In one of the nation's largest whistle-blower settlements, Northrop Grumman Corp. said Monday that it would pay the federal government $111.2 million to resolve claims that TRW Inc., which it recently acquired, padded bills for defense work done in the early 1990s.
The agreement ends a nine-year legal fight initiated by Richard Bagley, a former chief financial officer for TRW's Redondo Beach unit. Bagley alleged that TRW overcharged the Pentagon for work on several space electronics programs.
Bagley, who filed a lawsuit in 1994 under the U.S. False Claims Act, will be awarded 24.5% of the total settlement, near the maximum allowed under law to reward employees who report fraud against the government. The act allows whistle-blowers to sue contractors on behalf of the government and share in the recovery.

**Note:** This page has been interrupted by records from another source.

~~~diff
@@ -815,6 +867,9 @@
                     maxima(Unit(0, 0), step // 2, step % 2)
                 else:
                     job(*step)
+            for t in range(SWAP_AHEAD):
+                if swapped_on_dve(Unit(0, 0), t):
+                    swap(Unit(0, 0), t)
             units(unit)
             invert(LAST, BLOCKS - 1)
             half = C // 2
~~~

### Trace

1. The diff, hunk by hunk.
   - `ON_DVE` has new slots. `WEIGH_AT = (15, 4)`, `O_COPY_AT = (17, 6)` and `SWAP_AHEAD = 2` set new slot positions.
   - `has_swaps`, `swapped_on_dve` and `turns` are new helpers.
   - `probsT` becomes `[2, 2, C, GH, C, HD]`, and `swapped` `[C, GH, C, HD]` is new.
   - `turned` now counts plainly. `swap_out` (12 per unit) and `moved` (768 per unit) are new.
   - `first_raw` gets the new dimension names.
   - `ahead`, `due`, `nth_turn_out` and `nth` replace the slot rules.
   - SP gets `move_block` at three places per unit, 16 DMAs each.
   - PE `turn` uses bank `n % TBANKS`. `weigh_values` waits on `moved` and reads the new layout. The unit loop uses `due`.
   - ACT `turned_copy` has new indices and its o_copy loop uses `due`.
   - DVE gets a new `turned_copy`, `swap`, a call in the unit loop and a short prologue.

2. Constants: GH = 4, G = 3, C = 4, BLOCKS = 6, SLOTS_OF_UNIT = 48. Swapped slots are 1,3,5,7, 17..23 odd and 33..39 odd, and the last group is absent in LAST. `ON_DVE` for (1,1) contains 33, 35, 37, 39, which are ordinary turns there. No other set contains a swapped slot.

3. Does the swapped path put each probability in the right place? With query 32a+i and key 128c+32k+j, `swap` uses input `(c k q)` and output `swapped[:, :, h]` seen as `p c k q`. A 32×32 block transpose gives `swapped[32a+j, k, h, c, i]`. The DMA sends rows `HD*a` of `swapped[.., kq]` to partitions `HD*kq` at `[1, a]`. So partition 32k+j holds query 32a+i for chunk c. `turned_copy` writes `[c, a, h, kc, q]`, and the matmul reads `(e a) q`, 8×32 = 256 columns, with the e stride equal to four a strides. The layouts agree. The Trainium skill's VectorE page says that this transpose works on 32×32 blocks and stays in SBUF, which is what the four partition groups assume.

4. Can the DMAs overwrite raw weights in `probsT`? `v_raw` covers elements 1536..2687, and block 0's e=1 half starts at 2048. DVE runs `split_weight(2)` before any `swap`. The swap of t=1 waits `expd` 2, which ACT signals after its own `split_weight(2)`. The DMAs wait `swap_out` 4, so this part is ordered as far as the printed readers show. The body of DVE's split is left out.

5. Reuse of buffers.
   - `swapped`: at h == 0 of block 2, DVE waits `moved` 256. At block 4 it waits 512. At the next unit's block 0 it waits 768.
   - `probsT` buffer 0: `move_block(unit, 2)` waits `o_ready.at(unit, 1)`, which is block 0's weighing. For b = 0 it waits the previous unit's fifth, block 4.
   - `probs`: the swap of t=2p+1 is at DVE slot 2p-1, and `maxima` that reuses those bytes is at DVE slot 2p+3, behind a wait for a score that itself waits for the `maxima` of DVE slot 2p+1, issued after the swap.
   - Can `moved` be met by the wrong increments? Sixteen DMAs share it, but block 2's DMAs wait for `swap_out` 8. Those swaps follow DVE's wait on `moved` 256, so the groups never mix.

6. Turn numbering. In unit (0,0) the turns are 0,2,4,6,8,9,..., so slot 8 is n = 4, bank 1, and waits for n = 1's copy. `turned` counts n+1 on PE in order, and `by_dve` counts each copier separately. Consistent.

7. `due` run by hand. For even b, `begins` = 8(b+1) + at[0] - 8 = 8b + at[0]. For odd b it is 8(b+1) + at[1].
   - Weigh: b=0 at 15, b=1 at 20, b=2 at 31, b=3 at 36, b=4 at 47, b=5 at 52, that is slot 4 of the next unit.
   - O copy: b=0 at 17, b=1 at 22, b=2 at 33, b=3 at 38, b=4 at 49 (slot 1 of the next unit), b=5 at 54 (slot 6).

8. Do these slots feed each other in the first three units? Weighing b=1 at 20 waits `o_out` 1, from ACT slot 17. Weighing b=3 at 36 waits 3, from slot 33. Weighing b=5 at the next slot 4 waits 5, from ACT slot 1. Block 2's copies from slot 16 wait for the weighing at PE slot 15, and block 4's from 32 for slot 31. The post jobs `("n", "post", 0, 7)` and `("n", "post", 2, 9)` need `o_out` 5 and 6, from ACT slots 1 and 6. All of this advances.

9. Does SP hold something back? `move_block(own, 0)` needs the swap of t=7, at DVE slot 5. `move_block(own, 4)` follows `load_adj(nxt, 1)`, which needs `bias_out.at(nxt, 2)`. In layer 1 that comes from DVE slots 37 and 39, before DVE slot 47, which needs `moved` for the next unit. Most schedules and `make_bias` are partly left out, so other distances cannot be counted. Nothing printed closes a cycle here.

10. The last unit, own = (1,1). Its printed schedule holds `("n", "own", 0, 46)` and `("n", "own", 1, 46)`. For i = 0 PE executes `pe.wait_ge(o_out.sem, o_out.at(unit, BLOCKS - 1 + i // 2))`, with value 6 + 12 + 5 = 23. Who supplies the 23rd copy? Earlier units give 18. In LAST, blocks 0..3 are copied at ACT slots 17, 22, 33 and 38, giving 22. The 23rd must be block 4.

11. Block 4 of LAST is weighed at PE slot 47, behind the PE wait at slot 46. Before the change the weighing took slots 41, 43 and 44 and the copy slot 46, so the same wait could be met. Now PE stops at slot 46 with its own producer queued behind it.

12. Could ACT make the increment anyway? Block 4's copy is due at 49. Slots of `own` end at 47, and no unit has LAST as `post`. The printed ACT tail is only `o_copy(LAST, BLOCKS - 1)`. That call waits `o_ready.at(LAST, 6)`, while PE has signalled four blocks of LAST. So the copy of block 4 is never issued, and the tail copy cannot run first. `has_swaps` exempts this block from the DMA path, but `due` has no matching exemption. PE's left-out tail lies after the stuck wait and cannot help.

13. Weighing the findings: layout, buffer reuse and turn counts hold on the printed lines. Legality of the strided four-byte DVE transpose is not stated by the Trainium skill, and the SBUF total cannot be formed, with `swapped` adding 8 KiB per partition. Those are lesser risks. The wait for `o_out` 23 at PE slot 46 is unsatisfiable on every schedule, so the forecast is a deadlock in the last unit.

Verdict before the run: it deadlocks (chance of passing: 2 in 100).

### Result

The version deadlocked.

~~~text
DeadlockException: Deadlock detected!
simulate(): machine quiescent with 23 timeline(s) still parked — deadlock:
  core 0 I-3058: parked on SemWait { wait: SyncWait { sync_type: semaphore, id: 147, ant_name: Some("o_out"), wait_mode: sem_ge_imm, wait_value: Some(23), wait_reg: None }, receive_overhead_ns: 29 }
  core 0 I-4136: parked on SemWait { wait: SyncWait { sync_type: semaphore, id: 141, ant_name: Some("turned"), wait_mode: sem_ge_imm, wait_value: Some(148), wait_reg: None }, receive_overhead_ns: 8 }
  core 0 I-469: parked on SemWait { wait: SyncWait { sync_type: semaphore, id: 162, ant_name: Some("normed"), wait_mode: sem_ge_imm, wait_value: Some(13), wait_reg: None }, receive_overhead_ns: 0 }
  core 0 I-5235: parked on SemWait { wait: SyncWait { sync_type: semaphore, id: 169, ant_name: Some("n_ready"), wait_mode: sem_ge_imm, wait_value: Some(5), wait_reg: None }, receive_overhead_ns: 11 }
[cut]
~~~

The U.S. attorney's office in Los Angeles said Bagley would receive $27.2 million, one of the largest payments to an individual whistle-blower, because of his "extraordinary resolve and tenacity" in pursuing the case.
"It was very unusual to the degree he followed what he believed was right, and as a result we felt he deserved the high reward," said Susan R. Hershman, the assistant U.S. attorney who handled the case.
Bagley, who now lives in Henderson, Nev., declined to comment. His attorneys said Bagley, 64, had been unable to get a job since being laid off by TRW in 1993 and had been living on a modest pension from the company. "He's relieved to get this over with," said Eric Havian, one of Bagley's attorneys. "Bagley persevered and continued to insist that these claims were valid."
Century City-based Northrop is the nation's second-largest defense contractor. Under terms of the settlement, Northrop denied any wrongdoing.
"Our opinion is we didn't do anything wrong, but it doesn't mean that the jury won't find it differently," said Richard B. Waugh, Northrop's chief financial officer. "If the government felt they had a cold case, they wouldn't have settled either."
The lawsuit had been scheduled to go to trial in November.
The False Claims Act dates to the Civil War and was amended in 1986 to attract more whistle-blowers. In what amounts to a bounty hunter system, individuals can sue on behalf of the government. If the government joins the case, typically a whistle-blower will get from 15% to a maximum 25%; if the whistle-blower goes it alone and wins, the top payout is 30%.